Top of Listed records
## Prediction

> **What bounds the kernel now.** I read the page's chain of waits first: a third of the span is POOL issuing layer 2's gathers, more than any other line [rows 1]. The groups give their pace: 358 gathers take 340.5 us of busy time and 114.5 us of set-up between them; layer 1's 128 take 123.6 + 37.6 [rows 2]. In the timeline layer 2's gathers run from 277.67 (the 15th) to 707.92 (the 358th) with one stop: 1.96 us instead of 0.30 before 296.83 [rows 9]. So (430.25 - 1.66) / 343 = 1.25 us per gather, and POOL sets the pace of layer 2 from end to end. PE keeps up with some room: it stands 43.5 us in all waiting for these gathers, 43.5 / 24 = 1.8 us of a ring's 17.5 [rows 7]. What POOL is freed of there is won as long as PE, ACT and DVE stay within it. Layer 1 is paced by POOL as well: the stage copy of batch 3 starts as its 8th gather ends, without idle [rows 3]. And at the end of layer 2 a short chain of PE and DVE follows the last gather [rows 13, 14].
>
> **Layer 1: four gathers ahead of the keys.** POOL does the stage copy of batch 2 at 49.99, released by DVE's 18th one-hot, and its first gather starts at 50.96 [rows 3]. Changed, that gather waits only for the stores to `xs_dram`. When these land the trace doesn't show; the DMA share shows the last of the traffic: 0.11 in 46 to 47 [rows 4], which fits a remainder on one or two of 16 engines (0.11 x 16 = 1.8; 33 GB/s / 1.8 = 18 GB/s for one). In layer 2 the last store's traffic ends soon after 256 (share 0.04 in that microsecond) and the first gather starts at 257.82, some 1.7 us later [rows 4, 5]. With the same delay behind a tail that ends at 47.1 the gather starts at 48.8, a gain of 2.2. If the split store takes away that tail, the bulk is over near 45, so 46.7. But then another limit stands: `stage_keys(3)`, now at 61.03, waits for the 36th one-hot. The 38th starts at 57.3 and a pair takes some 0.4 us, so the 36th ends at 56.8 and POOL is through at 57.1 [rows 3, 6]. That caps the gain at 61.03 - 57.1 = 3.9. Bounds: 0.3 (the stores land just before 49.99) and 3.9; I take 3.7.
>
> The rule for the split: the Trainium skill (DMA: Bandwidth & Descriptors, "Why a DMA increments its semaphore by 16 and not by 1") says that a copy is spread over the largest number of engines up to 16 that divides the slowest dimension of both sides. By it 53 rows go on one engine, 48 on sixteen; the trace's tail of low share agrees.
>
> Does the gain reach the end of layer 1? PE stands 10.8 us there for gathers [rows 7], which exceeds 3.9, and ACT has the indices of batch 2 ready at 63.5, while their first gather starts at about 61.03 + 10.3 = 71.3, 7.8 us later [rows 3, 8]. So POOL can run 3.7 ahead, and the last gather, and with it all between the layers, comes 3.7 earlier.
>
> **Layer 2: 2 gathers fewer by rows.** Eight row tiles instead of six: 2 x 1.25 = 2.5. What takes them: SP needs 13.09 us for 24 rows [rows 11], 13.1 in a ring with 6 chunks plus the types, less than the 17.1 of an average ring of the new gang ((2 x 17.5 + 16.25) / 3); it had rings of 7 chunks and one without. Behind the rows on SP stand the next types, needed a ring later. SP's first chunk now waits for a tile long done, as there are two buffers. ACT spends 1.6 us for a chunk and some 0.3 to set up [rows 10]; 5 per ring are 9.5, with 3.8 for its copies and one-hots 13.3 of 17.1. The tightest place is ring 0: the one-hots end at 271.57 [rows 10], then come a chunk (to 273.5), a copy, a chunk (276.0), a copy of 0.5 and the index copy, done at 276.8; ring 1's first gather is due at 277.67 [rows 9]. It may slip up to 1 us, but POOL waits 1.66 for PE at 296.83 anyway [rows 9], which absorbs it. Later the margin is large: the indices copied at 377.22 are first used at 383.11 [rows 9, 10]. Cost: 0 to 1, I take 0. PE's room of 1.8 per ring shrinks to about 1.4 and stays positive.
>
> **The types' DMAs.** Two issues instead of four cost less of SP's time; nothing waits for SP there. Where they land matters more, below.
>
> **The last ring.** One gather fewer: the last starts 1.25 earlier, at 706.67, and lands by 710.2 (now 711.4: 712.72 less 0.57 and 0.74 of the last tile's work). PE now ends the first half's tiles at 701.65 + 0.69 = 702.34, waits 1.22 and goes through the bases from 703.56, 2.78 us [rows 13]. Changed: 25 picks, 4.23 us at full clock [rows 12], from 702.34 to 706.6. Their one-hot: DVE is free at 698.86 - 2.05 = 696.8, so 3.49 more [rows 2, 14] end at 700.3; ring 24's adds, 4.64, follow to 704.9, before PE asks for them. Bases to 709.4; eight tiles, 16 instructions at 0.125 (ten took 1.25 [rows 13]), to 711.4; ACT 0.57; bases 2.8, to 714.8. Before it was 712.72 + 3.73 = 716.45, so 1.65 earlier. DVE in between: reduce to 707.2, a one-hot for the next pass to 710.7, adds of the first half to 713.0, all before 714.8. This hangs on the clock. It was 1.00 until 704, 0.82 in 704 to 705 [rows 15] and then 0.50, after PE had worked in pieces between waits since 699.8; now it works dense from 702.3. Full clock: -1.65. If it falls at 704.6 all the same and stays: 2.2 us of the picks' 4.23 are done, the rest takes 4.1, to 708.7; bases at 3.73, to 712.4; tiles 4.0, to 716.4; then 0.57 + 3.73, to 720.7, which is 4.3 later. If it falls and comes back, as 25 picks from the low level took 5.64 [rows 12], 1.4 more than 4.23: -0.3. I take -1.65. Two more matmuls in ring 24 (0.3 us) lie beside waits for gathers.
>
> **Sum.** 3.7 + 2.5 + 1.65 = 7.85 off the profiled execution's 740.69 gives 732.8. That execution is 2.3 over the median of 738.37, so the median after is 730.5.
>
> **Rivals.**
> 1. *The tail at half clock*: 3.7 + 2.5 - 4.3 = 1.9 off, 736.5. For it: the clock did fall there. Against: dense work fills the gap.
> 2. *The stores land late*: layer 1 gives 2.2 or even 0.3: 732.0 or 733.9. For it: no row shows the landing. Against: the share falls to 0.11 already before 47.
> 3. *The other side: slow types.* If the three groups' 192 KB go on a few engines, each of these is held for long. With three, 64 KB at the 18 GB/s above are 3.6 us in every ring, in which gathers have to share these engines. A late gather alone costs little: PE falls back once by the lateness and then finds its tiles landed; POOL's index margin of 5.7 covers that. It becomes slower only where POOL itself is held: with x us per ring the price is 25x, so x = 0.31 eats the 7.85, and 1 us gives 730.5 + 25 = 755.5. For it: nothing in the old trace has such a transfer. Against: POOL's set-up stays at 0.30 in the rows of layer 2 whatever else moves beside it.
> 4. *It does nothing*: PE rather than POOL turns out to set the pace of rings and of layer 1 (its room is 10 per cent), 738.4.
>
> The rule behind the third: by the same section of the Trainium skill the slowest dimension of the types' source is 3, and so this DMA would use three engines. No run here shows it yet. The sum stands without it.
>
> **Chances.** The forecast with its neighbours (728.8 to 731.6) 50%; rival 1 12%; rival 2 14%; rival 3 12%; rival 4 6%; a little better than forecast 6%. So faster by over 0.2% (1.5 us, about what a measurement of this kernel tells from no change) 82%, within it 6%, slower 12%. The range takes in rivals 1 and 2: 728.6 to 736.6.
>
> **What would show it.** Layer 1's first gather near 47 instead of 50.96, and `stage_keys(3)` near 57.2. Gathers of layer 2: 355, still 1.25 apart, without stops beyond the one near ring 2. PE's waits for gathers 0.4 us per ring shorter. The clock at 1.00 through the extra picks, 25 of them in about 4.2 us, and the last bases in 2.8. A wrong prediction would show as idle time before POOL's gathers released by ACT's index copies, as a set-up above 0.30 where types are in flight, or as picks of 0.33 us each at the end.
Bottom of Listed records
Top of Listed records
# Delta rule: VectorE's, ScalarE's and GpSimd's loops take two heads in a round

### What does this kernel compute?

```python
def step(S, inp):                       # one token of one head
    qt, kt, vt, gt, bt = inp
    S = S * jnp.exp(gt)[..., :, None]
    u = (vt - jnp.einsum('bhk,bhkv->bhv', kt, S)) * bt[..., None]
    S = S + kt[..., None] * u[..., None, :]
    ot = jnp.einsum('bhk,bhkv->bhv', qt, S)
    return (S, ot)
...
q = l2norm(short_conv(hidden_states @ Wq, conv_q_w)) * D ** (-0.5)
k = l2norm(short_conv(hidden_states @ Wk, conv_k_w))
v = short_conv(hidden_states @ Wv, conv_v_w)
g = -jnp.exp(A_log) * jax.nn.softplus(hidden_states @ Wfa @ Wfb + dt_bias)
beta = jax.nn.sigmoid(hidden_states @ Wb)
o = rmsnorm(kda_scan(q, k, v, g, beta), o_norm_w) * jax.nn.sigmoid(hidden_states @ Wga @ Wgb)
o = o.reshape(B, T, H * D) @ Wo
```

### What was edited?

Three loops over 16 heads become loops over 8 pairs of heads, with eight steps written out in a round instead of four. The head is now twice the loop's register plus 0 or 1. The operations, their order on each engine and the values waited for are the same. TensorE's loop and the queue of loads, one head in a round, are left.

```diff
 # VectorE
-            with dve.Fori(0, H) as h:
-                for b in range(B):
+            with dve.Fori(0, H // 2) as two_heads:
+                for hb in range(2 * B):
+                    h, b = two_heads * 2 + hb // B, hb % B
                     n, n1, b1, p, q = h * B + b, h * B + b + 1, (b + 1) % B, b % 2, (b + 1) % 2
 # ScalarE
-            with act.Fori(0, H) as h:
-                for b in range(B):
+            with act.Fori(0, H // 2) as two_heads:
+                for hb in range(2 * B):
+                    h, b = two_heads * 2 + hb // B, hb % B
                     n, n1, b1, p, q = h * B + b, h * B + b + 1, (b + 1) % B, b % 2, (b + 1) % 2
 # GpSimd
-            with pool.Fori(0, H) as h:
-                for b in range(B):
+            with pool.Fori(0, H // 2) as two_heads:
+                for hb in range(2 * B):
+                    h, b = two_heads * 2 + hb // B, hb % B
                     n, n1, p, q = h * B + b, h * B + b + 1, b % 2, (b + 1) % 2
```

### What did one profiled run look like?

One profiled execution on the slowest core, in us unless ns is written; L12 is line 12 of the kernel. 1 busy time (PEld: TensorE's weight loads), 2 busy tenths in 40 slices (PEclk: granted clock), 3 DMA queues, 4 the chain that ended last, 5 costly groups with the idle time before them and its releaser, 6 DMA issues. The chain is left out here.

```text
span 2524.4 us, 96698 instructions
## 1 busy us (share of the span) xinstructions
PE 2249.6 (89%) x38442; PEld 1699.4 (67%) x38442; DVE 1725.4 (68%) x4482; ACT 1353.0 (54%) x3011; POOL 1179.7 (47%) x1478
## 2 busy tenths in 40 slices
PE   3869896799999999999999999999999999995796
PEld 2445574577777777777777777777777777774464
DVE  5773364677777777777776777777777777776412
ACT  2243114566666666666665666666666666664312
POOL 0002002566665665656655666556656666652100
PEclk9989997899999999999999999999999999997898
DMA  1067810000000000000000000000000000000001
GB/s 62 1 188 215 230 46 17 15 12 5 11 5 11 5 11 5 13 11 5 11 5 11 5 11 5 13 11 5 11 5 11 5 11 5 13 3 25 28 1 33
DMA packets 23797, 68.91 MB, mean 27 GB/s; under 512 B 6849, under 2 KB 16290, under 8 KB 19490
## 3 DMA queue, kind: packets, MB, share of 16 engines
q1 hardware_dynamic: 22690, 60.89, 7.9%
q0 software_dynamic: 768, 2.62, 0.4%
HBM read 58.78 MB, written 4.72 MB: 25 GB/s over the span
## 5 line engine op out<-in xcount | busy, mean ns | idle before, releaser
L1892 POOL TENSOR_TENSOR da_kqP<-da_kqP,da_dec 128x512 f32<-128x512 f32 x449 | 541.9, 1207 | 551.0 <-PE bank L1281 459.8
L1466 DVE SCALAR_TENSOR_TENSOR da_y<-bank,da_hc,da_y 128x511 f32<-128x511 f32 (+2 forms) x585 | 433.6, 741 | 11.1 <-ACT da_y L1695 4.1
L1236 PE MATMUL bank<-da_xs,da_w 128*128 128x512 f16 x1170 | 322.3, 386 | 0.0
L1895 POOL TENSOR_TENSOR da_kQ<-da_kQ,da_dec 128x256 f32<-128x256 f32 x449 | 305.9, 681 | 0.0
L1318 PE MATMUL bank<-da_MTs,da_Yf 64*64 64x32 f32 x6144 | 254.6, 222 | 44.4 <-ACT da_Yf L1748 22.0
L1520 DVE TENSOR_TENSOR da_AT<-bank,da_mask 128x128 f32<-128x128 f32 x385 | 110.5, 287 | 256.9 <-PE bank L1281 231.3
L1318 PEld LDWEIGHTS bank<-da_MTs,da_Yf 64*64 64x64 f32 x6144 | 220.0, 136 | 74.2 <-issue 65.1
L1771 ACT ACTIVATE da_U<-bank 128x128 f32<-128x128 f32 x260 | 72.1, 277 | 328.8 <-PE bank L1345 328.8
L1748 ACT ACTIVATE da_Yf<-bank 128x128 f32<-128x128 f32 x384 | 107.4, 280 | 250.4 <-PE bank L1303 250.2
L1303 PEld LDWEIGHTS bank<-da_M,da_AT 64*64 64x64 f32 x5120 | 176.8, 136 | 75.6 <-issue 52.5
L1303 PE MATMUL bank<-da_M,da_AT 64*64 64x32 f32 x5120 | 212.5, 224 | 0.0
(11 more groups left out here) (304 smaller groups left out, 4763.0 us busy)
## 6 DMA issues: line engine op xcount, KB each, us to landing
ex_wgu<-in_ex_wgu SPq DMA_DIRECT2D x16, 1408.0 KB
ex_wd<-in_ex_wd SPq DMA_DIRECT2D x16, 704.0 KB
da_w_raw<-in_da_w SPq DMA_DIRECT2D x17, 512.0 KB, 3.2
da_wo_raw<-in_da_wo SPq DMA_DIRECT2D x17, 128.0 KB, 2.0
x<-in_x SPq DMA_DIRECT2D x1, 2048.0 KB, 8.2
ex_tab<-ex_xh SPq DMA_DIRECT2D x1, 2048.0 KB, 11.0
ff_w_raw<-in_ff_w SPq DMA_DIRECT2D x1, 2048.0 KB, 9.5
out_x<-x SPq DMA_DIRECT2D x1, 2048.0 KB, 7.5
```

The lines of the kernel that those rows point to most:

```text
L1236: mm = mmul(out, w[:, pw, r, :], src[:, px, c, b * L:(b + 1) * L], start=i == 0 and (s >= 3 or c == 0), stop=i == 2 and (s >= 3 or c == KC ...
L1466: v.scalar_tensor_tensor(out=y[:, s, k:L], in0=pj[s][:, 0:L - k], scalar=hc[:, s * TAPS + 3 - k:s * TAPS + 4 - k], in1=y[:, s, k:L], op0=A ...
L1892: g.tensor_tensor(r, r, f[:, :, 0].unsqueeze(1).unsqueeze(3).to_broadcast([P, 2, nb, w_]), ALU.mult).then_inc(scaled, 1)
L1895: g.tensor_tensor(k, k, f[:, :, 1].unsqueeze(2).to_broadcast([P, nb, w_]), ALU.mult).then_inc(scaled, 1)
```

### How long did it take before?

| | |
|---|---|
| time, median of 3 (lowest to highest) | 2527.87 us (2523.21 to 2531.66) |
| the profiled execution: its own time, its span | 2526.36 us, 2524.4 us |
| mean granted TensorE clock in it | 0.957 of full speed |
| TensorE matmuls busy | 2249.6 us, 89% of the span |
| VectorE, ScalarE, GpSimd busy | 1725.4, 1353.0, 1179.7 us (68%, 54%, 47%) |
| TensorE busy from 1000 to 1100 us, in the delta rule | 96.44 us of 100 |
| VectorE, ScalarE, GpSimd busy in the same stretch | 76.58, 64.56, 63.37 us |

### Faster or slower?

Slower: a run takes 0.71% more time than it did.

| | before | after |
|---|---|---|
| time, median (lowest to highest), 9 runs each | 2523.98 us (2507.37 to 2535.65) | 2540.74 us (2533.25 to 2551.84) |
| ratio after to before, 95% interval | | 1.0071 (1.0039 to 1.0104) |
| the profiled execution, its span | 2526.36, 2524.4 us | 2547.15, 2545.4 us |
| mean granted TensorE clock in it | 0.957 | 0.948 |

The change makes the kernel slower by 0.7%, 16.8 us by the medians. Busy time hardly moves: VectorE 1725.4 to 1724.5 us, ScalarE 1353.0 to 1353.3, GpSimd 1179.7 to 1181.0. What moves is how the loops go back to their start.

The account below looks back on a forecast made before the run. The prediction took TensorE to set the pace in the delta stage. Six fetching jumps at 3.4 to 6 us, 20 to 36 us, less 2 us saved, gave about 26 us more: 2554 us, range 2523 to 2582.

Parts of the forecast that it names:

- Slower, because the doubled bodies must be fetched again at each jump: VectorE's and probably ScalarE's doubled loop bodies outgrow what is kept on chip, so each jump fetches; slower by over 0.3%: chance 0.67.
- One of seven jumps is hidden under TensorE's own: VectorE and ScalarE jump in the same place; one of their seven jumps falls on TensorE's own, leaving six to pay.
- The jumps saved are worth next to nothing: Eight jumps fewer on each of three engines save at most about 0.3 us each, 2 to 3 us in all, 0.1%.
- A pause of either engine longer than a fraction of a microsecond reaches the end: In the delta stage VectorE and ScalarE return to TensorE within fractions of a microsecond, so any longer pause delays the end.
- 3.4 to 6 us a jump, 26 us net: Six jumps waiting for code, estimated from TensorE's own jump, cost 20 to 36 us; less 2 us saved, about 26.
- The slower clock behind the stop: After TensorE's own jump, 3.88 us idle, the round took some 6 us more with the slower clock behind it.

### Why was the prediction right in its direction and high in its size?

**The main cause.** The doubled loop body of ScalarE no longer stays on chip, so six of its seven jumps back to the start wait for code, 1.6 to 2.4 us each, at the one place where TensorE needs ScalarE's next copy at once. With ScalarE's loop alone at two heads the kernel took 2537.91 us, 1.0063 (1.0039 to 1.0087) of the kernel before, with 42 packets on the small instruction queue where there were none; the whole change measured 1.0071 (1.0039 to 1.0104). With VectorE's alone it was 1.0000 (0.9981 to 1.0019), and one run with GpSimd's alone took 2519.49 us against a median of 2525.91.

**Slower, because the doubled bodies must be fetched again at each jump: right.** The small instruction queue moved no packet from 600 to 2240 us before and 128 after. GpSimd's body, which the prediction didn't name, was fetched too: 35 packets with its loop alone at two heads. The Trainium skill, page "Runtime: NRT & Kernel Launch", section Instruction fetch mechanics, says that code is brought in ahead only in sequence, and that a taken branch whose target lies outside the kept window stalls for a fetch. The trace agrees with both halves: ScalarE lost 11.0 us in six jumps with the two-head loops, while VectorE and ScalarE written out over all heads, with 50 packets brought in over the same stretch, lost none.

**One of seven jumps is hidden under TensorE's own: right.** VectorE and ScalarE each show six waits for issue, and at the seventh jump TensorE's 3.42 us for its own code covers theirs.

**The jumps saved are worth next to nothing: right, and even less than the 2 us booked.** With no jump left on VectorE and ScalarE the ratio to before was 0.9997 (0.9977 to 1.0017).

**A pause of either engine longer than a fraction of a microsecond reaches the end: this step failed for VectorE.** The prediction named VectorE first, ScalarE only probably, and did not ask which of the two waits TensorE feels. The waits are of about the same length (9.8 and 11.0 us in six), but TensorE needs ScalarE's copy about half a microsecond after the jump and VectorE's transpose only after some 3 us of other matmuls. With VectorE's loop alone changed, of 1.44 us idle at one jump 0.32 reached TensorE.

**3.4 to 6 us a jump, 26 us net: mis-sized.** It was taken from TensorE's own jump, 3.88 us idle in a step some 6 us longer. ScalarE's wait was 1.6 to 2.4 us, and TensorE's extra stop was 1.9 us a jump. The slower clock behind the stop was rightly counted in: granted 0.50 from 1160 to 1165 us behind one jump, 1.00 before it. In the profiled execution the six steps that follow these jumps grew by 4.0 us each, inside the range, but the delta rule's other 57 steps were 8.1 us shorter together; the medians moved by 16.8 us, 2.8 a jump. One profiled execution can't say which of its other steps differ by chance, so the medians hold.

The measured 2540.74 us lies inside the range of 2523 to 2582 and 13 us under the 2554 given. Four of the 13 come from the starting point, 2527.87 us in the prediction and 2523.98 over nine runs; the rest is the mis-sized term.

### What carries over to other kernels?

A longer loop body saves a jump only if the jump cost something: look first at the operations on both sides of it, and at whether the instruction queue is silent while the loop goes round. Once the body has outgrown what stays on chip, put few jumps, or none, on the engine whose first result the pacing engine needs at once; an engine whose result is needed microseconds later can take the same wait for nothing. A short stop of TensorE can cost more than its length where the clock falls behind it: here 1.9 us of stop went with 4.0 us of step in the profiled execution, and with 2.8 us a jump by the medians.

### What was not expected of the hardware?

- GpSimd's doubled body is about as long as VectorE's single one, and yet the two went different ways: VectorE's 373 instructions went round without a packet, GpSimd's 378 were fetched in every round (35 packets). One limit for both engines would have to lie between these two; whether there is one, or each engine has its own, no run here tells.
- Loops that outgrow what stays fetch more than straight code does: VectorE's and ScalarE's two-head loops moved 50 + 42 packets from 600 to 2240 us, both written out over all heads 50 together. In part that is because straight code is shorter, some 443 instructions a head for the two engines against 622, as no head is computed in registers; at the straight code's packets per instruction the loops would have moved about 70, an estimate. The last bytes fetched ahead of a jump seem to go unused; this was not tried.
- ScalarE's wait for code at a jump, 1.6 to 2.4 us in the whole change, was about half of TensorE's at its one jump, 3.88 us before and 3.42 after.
Bottom of Listed records
**What you will do**
Go through the material and report each line that holds the string "scaled".

**Response**
L1892: g.tensor_tensor(r, r, f[:, :, 0].unsqueeze(1).unsqueeze(3).to_broadcast([P, 2, nb, w_]), ALU.mult).then_inc(scaled, 1)
L1895: g.tensor_tensor(k, k, f[:, :, 1].unsqueeze(2).to_broadcast([P, nb, w_]), ALU.mult).then_inc(scaled, 1)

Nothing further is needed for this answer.